Pilots slam US SilkAir suicide crash report
 
Associated Press
SINGAPORE
February 23, 2001


INTERNATIONAL pilots slammed a US government report that said pilot suicide may have been to blame for a 1997 SilkAir plane crash, saying the US expert's findings were based on ''very thin evidence'' and were ''profoundly troubling''.

US government investigators in December issued a report that said investigations ''strongly supported'' that pilot suicide could have caused the Boeing 737 to crash in Indonesia in 1997 and kill all 104 people on board.

Indonesian investigators concluded at the same time that there was not enough evidence to say what caused the crash.

The International Federation of Air Line Pilots' Associations said in a statement received on Friday that the US National Transportation Safety Board, or NTSB, report was not thorough.
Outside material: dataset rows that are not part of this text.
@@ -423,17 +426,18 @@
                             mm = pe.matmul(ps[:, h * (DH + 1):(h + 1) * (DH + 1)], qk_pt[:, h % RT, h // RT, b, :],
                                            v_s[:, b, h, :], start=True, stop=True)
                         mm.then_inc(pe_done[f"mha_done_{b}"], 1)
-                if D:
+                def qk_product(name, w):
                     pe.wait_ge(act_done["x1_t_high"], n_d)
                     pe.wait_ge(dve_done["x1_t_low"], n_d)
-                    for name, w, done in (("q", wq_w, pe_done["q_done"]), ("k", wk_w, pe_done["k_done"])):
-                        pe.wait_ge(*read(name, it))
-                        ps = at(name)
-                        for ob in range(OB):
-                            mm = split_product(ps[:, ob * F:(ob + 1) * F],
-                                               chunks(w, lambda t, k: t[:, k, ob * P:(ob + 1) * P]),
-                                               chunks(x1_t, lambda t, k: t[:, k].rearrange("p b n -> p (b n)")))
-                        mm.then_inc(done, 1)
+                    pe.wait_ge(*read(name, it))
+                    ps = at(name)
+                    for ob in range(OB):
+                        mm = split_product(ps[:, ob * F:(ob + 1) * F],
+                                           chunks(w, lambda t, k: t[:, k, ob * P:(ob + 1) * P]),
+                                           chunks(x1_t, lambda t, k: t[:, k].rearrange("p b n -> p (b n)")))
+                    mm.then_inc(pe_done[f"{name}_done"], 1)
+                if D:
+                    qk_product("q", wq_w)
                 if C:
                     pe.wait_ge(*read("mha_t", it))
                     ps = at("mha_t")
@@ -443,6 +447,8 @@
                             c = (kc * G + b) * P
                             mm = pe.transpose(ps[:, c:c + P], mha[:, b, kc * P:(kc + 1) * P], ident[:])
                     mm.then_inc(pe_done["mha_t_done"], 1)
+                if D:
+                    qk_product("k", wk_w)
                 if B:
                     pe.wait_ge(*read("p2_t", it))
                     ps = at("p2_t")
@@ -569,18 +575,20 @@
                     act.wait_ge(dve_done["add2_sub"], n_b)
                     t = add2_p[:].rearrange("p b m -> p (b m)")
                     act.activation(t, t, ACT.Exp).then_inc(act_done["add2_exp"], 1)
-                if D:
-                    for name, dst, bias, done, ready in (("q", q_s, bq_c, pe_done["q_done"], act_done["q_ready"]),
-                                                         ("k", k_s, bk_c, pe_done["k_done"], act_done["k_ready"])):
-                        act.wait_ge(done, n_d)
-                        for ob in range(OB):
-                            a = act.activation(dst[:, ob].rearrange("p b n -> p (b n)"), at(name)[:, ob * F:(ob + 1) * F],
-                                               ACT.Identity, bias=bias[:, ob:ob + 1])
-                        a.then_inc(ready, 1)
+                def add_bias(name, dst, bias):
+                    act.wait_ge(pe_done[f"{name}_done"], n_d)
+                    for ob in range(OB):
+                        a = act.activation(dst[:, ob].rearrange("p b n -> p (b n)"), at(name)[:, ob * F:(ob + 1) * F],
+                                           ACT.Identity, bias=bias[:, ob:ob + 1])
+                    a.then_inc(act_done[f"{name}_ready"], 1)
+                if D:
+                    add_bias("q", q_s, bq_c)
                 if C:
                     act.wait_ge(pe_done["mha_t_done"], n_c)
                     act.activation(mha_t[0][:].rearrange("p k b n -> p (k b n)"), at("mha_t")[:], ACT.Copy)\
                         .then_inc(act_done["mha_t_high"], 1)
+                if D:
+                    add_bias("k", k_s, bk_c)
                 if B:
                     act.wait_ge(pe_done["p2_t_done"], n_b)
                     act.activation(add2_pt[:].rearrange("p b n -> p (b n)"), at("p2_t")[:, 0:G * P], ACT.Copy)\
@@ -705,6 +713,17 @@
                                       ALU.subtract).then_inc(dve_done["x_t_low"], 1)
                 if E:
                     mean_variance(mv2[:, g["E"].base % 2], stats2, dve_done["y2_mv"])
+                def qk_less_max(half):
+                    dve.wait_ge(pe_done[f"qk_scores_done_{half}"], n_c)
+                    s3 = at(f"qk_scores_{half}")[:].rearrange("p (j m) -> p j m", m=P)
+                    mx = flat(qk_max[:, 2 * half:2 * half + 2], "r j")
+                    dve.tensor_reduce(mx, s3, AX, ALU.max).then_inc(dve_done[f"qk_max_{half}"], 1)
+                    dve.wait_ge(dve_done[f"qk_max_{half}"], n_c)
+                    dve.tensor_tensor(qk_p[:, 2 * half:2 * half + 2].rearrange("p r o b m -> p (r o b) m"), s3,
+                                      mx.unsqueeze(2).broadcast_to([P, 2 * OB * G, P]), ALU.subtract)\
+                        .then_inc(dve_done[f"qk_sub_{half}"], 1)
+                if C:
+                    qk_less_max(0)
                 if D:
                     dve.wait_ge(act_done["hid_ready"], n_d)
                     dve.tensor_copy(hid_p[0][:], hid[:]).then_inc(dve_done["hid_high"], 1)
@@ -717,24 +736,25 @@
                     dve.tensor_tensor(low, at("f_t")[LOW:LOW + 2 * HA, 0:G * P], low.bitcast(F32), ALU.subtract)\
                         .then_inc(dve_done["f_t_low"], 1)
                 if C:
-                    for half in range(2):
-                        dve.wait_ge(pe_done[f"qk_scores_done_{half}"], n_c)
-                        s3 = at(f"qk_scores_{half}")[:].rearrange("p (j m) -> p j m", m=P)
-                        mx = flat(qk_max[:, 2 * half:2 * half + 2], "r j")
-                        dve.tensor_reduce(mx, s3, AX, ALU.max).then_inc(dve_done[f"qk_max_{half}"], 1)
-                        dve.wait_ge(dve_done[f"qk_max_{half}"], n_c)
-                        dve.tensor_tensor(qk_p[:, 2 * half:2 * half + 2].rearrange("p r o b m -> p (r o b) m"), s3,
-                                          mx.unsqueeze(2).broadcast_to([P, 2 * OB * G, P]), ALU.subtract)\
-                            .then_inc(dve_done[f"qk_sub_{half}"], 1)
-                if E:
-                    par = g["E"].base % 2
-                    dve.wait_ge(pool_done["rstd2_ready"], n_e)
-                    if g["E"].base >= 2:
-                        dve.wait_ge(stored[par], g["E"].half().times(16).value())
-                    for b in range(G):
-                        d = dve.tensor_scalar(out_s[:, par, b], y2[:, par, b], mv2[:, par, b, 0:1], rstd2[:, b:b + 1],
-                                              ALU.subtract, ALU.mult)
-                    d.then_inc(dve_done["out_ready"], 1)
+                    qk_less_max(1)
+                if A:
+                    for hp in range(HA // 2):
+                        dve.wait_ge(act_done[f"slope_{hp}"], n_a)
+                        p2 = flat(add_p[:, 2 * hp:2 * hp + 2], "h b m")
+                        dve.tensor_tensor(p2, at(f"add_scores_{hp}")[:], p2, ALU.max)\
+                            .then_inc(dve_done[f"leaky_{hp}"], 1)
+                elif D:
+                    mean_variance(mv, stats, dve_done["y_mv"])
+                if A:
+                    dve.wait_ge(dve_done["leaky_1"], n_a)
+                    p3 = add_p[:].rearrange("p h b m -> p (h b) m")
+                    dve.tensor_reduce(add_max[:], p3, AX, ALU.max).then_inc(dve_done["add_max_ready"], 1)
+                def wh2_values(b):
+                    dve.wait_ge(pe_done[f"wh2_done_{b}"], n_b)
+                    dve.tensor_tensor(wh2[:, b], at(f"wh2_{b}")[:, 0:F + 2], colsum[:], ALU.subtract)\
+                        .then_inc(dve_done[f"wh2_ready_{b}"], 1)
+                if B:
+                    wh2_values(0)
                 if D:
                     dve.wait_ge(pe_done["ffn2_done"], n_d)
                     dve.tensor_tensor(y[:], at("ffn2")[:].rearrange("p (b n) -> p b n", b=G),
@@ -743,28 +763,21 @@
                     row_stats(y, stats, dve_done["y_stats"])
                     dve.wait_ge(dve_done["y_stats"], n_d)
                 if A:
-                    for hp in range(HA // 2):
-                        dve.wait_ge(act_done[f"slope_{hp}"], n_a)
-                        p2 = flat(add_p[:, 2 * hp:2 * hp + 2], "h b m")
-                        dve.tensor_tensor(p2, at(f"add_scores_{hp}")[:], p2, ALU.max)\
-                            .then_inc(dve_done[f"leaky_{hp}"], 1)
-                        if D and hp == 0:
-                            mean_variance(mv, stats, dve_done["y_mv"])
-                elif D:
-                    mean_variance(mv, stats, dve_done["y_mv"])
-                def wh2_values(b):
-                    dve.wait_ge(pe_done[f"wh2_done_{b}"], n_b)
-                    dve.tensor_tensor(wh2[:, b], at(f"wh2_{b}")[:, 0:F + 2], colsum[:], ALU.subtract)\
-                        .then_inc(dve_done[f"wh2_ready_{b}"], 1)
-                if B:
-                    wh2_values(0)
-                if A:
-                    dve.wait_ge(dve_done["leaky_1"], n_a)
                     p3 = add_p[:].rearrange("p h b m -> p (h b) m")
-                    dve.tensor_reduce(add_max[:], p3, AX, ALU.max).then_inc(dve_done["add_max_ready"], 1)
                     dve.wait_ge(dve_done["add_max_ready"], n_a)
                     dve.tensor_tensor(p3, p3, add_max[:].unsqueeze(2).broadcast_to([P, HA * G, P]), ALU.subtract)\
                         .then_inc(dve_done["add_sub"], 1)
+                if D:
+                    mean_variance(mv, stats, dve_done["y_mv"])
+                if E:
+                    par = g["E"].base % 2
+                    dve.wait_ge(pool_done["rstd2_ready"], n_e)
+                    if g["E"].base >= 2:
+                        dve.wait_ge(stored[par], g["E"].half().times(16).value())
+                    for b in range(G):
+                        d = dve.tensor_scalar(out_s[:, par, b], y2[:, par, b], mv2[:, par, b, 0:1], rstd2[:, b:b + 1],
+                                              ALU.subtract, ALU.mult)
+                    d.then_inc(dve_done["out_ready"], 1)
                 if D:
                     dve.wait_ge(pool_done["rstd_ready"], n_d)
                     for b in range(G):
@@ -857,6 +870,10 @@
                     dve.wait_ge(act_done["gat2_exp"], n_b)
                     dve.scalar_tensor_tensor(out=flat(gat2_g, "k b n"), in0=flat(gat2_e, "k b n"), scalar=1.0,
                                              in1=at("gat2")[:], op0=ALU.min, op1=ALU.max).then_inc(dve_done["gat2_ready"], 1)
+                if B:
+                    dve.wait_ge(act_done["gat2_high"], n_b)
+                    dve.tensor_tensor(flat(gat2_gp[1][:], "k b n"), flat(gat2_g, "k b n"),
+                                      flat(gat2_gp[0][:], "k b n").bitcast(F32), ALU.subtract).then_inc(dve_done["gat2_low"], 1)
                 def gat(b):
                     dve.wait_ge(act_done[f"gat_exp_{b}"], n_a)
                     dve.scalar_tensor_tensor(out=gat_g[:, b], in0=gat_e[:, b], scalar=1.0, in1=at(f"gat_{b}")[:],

''The NTSB, finding no convenient ''smoking gun'' and relying on a psychological autopsy, concludes that the Captain of the flight committed suicide and was responsible for the murder of his passengers and crew,'' the statement said.

''There were no recordings of the final minutes of the flight. The high speed of the impact in a difficult location resulted in little surviving physical evidence.''

The London-based pilots' body, which represents about 100,000 pilots worldwide, said the fact that the US ''feels the need to contradict the conclusions of an international investigation based upon simple conjecture is inexcusable''.

The NTSB contributed to the final report on the crash investigation because the plane that crashed was made by American company Boeing. The investigation was led by Indonesia, and Singapore investigators also took part.

The nearly-new Boeing 737-300 plunged into a river on Indonesia's island of Sumatra on December 19, 1997, while en route from Jakarta to Singapore. The plane belonged to SilkAir, a subsidiary of flag-carrier Singapore Airlines.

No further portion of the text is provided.